Dark brown or black mucus is uncommon and usually tied to environmental exposure rather than a typical infection. Heavy smoking is the most frequent cause, as inhaled tar and particulate matter collect in the airways. People exposed to coal dust, wildfire smoke, or heavy indoor wood burning can also produce dark sputum as their lungs work to clear those particles.

In rare cases, a black yeast called Exophiala dermatitidis causes dark sputum, primarily in people with cystic fibrosis. If you’re producing black mucus and haven’t been exposed to smoke or dust, it’s worth getting checked.

Why Color Alone Isn’t Enough

Research published in Clinical Microbiology and Infection found that sputum color, even when assessed by a trained clinician rather than self-reported, had a specificity of only 52% for detecting bacterial presence. Self-reported color performed even worse at 39%. In practical terms, this means relying on mucus color would lead to unnecessary antibiotic prescriptions roughly half the time.

Doctors instead look at a combination of factors. For sinus infections, the standard criteria include symptoms lasting at least 10 days without improvement, or a biphasic pattern where initial improvement is followed by worsening around day 5 or 6. High fever above 102°F lasting more than 24 hours can also prompt further evaluation. Green mucus on day 5 of a cold, by contrast, is the immune system doing exactly what it should.
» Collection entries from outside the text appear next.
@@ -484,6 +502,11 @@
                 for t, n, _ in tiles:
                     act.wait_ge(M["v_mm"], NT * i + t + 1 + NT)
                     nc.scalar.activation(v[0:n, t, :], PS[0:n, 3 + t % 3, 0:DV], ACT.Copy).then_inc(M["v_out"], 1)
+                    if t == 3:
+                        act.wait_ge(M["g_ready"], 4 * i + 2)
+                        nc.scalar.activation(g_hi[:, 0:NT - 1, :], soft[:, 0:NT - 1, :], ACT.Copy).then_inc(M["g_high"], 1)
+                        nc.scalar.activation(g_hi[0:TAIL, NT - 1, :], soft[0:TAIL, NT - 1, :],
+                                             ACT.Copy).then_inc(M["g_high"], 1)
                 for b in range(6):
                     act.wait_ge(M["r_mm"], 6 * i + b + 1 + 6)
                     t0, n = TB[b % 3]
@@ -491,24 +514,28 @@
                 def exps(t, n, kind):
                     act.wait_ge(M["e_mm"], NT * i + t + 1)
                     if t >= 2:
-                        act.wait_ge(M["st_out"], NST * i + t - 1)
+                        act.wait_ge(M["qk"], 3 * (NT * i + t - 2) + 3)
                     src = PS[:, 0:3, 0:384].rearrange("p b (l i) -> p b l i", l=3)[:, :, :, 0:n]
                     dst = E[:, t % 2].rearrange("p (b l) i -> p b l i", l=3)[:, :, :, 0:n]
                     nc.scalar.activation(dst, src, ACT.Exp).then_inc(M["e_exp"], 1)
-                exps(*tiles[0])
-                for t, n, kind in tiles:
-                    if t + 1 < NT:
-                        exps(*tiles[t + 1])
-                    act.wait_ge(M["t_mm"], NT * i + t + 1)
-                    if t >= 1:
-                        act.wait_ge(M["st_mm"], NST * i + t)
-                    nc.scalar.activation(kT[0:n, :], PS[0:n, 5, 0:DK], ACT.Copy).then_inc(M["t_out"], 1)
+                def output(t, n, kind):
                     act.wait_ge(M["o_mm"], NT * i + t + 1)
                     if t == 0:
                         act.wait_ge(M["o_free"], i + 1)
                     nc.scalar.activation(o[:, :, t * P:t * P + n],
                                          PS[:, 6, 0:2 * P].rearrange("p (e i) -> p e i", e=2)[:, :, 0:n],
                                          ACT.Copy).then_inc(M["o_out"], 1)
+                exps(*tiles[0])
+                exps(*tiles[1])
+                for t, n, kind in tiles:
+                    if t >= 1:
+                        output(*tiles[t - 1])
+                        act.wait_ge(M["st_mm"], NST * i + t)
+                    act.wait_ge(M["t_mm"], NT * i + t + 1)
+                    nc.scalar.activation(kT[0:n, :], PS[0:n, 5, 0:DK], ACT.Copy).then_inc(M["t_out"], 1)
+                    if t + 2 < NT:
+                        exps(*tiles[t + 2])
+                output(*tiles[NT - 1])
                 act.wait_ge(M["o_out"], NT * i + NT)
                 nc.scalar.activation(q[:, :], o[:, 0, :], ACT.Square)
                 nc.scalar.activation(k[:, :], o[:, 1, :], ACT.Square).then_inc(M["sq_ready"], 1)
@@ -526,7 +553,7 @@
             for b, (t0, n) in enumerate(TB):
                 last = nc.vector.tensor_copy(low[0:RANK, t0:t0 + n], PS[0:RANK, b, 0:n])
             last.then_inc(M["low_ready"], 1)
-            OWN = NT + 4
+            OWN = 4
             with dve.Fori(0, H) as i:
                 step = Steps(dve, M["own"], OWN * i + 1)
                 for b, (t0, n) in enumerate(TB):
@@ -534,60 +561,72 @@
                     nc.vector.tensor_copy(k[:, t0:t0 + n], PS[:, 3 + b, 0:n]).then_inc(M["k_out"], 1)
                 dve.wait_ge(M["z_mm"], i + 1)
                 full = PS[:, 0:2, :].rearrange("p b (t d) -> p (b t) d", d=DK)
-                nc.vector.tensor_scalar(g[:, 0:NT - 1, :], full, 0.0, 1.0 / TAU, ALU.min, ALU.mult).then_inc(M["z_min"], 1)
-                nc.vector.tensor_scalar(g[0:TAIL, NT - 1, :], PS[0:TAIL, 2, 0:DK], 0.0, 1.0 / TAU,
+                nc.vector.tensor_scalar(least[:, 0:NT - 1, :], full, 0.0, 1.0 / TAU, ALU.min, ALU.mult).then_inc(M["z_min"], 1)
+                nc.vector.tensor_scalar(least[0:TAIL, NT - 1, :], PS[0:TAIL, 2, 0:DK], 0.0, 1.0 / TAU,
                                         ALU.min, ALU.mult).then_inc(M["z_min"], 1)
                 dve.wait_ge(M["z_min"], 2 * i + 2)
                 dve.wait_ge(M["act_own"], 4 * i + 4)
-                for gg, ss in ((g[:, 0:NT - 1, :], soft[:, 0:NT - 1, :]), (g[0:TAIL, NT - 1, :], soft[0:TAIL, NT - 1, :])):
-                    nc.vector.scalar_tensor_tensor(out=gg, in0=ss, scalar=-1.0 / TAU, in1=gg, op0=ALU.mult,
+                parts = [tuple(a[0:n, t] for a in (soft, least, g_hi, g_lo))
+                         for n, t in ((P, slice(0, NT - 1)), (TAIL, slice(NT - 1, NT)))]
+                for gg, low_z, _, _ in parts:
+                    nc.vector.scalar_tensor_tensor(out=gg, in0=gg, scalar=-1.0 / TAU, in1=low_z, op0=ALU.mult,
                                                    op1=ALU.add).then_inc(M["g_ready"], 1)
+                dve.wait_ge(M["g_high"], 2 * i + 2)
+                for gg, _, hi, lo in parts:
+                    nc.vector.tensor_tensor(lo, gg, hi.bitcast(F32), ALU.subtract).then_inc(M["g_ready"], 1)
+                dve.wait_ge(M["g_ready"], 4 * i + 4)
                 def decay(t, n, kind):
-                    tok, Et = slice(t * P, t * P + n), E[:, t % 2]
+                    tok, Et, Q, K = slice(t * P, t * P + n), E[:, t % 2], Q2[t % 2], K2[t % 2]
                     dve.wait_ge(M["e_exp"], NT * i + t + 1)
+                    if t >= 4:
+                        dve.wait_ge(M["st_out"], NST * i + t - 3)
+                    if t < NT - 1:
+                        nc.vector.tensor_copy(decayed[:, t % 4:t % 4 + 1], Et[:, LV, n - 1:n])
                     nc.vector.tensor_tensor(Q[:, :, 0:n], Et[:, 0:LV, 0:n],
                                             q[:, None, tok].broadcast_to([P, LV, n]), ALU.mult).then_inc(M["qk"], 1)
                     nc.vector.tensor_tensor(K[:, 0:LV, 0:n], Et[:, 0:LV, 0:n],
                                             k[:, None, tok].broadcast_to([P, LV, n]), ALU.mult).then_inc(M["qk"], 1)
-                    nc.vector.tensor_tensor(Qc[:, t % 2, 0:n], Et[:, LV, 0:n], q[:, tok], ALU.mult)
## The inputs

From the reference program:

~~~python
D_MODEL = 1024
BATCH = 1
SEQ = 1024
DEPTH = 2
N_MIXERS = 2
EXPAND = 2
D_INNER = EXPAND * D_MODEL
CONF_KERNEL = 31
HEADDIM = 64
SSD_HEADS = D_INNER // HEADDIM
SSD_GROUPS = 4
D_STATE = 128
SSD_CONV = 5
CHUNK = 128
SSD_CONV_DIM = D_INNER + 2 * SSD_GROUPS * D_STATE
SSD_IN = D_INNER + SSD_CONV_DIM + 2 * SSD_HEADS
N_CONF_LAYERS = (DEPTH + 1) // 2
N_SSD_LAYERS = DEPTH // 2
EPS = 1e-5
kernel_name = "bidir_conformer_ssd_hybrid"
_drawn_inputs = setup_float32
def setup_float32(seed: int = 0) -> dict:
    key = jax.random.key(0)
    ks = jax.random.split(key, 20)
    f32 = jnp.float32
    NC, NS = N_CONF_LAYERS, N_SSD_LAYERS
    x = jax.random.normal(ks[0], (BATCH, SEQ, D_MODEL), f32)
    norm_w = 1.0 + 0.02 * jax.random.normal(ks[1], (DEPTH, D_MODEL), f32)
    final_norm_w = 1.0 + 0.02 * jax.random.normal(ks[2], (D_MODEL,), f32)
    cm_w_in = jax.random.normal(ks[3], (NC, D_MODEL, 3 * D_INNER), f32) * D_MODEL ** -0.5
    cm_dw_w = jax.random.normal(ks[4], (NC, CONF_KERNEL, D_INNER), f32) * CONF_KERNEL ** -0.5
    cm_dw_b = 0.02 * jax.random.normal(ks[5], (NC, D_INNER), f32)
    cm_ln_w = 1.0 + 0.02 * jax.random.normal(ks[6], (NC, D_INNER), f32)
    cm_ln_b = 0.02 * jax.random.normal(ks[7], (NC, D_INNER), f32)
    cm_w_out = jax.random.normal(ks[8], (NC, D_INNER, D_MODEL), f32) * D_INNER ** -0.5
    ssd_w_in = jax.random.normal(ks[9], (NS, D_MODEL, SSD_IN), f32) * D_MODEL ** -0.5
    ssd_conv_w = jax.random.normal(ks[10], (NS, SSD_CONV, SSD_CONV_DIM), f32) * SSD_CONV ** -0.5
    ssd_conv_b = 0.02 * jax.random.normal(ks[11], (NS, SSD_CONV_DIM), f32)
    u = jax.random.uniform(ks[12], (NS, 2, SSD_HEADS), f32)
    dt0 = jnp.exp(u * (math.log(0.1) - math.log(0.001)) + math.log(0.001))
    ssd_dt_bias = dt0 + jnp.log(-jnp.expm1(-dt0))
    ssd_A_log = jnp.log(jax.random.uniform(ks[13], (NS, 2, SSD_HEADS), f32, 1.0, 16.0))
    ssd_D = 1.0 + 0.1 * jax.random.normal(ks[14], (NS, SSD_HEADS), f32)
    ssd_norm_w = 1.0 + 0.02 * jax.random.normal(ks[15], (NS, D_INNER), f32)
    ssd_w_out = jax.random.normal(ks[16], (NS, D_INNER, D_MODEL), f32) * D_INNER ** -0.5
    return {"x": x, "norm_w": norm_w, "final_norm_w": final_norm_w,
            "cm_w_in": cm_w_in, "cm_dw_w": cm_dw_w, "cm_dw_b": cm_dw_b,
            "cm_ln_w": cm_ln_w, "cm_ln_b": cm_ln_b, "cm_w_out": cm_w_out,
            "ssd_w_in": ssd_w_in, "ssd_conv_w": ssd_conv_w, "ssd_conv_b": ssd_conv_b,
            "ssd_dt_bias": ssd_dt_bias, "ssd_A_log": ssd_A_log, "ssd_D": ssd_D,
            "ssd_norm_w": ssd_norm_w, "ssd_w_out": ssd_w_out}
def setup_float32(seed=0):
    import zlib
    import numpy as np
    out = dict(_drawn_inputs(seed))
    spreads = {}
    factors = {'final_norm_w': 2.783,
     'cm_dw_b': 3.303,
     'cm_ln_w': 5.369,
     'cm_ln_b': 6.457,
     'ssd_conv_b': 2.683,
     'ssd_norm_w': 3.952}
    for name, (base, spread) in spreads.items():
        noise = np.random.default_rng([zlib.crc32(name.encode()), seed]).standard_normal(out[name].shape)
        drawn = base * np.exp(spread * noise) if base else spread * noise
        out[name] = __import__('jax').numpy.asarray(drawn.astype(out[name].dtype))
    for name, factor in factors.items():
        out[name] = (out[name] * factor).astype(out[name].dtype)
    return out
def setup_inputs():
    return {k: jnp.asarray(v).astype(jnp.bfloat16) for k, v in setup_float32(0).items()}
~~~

What a Normal Cold Timeline Looks Like

Knowing the typical progression helps you calibrate when to worry. Days 1 through 3 bring sore throat, body aches, fatigue, and possibly a low fever, with mucus that’s usually clear or white. Days 4 through 7 are when symptoms peak: nasal congestion worsens and mucus commonly turns yellow or green. A cough may develop during this window.

After day 7, most symptoms start improving, though a cough can linger for a few weeks and nasal symptoms may take up to two weeks to fully clear. If your mucus color is following this arc, even if it looks alarming at its greenest, you’re likely on a normal recovery track.

Symptoms That Matter More Than Color

Rather than fixating on the shade of your mucus, pay attention to the warning signs that suggest something beyond a routine viral infection:

  • Fever above 103°F (40°C)
  • Difficulty breathing or noisy breathing like wheezing
  • Chest pain when breathing or coughing
  • Confusion or sudden mental changes
  • Symptoms worsening after initial improvement (the double-sickening pattern)
  • No improvement at all after 10 days

Any of these, with or without green mucus, signals that your body may need more help than rest and fluids can provide. The color of your mucus is one piece of information, but it’s the least reliable piece compared to how long you’ve been sick, which direction your symptoms are trending, and how you feel overall.